The Chaos Kind (John Rain #11)(59)



“Where is he now?” Larison said.

“Dead.”

“That why you became a prosecutor? Because you couldn’t punish him?”

“What are you, my therapist? Anyway, what makes you think I didn’t punish him?”

Larison doubted it, but he said, “I hope you did.”

There was a pause. She said, “Well, I didn’t.”

“I’m sorry.”

“What about you? How did you get into . . . whatever it is you do?”

He swallowed a mouthful of chicken and rice. “Long story.”

“Are we going someplace?”

He smiled. He liked Diaz. She wasn’t as tough as she thought she was, but with a little luck, she would be.

“It started with the rah-rah stuff,” he said. “Flag and country and all that. But really, I just didn’t want anyone to ever be able to fuck with me. You know. ‘Yea, though I walk through the valley of the shadow of death, I will fear no evil, ’cause I’m the baddest motherfucker in the valley.’ But it didn’t take long to figure out the rah-rah was just bullshit and marketing. A racket.”

“Well, at least you got the baddest motherfucker part, right?”

He laughed. “I don’t know about that. But yeah, people tend to leave me alone if I want them to. And if they don’t, I can make them.”

For a moment, her eyes were far away. “I wish I could have done that,” she said, and he knew she was remembering the stepfather.

He nodded. “There’s a cost, though.”

“What?”

He shrugged. “Parts of you wind up . . . cauterized.”

He stopped, amazed he had said so much. Well, the hitchhiker principle worked both ways.

“I’m sorry,” she said.

“Don’t be. These people have been good for me. That fucking Dox . . . He can wear you down. Anyway, what about you? What are you going to do when this is over?”

“What do you mean?”

“Are you going to be able to go back to the law, and the rules, and all the sanctimonious bullshit and pretend it’s not all just, you know, a racket?”

“It’s not all a racket,” she said.

He liked her enough not to want to disabuse her.

“Anyway,” she said after a moment. “I knew Schrader had allies. Livia warned me about what I’d be facing with an indictment. But even she didn’t see . . . how far they’d go. Although maybe she did. She kept trying to get me to be more careful. I thought she was being alarmist. God.”

“There’s a saying I like. ‘Denial has no survival value.’ If you’re going to play, you have to at least recognize what the game is.”

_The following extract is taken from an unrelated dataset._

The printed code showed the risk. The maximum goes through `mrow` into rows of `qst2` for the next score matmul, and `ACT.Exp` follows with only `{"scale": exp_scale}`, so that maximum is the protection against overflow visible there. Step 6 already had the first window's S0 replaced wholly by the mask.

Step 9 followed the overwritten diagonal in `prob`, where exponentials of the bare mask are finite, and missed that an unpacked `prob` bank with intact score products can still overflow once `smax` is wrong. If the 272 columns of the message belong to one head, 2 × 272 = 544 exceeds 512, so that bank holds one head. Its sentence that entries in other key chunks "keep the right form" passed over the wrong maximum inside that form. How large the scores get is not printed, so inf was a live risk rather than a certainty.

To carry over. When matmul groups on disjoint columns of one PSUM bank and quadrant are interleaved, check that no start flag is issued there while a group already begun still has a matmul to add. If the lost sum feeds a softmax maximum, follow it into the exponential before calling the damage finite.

She nodded. “Well, now I know.”

“And on the bright side, there’s a good chance Schrader spent the last hours of his life screaming for it to stop. And who knows? Maybe they’re not done with him. Maybe he’s screaming right now.”

“Somehow that doesn’t feel like justice.”

“It beats someone killing you, and Schrader walking free.”

She smiled. “Well, when you put it like that.”

He smiled back. Yeah, she was all right.

“This whole thing,” he said. “It’s about the videos, right?”

“It seems that way.”

“That’s what all the bigshots are playing for. But maybe the videos will wind up with you. Who’ll be the baddest motherfucker then?”

“That’s not what I would do with them. Those videos are evidence of crimes. I’d use them for new prosecutions.”

“Well, that’s one way. But you want to hear another expression I like?”

She didn’t answer, and he went on.

“‘Don’t bring a lawbook to a gunfight.’”





chapter

forty-four





EVIE


Evie was at the checkout desk in the library. Other than the flicker of the computer screen and the ambient glow from the parking lot lights outside the windows, the cavernous space was dark. It was so quiet she could hear the hum of the computer, and the air had a trace of must—that unmistakable book smell, which she had always found comforting but that now felt surreal and discordant.

Dash had passed out on a couch, under the multicolored afghan Ms. Symons typically kept folded across her lap and that, along with her overlarge glasses, had become her trademark as the school librarian. Evie was relieved he was sleeping. He’d reacted better than she had feared: if Marvin said they shouldn’t go home until he could make sure the house was safe, they shouldn’t go home. Evie couldn’t answer his questions beyond that, so he would save them for Marvin, who he trusted so completely.

But the first questions would be only the beginning, and when the answers proved unsatisfactory, the questions, and the doubts, would grow. Dash wasn’t a little boy anymore, to be bought off with stories about scavenger hunts and games as the reasons they had been on the run, or vague explanations that Delgado was a bad man who had been trying to hurt them because he thought Evie had information Delgado wanted, and that Marvin had made Delgado go away. Dash had always believed Marvin’s vague assurance that he had been one kind of contractor, for the government, and now had become another, the kind that builds houses. And while she knew Dash wouldn’t indulge those fictions forever, she had always hoped he would hold on to them for longer.